Imaging Studies
The most relevant imaging studies include weightbearing anteroposterior (AP) and lateral radiographs of the ankles and feet. In the presence of concomitant limb deformities, a full-length standing AP radiograph of the legs is useful.
Unless a traumatic or other physeal bar is suspected, advanced imaging, such as computed tomography (CT) or magnetic resonance imaging (MRI) is not warranted.

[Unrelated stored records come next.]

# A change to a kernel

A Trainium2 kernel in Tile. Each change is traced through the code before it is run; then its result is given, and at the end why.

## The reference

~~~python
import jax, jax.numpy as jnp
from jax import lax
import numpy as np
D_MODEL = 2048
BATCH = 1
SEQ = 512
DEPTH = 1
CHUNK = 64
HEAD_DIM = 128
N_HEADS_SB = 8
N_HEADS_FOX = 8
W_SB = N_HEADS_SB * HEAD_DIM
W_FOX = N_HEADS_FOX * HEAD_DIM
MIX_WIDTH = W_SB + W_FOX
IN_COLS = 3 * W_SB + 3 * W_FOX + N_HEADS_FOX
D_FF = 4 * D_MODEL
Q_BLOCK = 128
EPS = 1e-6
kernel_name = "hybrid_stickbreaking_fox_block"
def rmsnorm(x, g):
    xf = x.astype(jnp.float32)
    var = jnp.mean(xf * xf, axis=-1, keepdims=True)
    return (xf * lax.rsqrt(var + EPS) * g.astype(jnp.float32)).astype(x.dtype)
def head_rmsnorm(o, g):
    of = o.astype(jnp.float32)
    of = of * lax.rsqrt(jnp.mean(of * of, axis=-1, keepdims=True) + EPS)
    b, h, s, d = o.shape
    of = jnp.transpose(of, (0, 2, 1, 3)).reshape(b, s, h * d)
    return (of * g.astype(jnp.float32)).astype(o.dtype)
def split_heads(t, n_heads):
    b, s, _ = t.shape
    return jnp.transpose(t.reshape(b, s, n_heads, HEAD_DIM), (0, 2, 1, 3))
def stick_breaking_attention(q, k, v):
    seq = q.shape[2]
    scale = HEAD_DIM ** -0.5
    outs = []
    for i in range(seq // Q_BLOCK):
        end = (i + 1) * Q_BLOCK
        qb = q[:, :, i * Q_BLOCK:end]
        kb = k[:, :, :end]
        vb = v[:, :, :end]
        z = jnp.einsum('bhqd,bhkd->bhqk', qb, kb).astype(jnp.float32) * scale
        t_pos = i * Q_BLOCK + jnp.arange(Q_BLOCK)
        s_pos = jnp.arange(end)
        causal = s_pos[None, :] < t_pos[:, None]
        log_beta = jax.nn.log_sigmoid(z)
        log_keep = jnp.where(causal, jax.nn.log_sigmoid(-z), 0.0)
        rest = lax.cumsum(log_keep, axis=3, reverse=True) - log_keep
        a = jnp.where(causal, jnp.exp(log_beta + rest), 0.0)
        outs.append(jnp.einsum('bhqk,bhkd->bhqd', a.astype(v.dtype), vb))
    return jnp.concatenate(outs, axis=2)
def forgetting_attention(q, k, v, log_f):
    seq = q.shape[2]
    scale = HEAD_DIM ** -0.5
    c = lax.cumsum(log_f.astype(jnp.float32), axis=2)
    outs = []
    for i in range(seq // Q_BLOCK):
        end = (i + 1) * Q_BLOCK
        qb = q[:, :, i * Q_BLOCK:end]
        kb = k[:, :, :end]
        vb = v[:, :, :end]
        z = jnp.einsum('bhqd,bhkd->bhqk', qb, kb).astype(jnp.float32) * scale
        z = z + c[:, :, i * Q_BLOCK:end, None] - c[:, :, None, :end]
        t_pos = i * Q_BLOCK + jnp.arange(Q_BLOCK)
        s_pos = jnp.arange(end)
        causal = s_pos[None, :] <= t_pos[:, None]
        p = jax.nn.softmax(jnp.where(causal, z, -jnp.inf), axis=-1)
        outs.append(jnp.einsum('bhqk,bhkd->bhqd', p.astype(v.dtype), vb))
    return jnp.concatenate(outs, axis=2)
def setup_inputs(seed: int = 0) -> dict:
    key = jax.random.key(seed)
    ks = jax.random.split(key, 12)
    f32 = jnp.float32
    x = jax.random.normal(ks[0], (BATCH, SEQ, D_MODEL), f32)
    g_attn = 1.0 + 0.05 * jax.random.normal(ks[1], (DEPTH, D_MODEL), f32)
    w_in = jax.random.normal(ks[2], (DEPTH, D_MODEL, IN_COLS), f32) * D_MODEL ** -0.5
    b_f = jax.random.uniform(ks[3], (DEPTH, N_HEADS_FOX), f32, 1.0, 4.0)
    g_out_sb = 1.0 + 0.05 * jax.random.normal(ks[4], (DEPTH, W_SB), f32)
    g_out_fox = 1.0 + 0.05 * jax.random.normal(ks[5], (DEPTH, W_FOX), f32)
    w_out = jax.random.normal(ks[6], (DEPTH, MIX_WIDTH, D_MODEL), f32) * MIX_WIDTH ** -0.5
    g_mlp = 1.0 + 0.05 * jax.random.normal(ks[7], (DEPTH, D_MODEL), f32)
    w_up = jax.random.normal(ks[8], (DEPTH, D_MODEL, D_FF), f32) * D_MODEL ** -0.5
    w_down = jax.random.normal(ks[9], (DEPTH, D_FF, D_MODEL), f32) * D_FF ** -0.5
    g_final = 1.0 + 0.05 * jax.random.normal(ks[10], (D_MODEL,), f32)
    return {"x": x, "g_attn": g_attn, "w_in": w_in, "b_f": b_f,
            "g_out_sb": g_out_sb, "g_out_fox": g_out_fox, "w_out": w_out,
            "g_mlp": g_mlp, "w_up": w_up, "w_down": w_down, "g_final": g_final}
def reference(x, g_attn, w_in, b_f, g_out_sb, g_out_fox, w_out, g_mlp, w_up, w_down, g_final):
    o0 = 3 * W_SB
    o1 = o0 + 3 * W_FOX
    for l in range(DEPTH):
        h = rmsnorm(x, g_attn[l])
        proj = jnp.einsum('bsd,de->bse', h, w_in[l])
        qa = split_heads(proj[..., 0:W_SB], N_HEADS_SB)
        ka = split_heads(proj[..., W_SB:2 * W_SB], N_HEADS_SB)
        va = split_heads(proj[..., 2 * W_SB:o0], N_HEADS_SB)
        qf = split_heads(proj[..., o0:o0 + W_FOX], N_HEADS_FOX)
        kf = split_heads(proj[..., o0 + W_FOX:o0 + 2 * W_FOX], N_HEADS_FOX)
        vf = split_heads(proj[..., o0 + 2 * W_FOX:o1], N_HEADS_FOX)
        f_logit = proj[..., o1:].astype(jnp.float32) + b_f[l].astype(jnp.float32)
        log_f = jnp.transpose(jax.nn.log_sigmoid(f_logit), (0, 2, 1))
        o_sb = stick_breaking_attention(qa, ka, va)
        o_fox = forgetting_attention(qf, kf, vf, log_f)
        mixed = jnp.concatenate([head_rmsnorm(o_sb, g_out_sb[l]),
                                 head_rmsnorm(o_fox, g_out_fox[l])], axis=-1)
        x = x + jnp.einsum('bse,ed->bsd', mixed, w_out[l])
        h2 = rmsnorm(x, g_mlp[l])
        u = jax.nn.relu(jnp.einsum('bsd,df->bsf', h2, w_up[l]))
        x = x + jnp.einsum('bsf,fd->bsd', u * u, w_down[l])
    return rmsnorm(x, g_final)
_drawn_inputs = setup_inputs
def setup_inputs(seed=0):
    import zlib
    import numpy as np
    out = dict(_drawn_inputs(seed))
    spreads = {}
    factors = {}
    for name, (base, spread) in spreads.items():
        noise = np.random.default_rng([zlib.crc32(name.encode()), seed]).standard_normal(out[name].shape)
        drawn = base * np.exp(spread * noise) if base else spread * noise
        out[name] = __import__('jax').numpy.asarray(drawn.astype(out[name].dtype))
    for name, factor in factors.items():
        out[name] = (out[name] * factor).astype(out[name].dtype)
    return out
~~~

At the time of surgery, an arthrogram may be useful in outlining the cartilaginous anlage of the distal tibia-fibula. This is sometimes helpful in young children with skeletal dysplasias.
Other Tests
For generalized conditions, gait analysis may be interesting to document. In particular, comparison of pretreatment and posttreatment pedobarographs may be revealing as foot pronation improves.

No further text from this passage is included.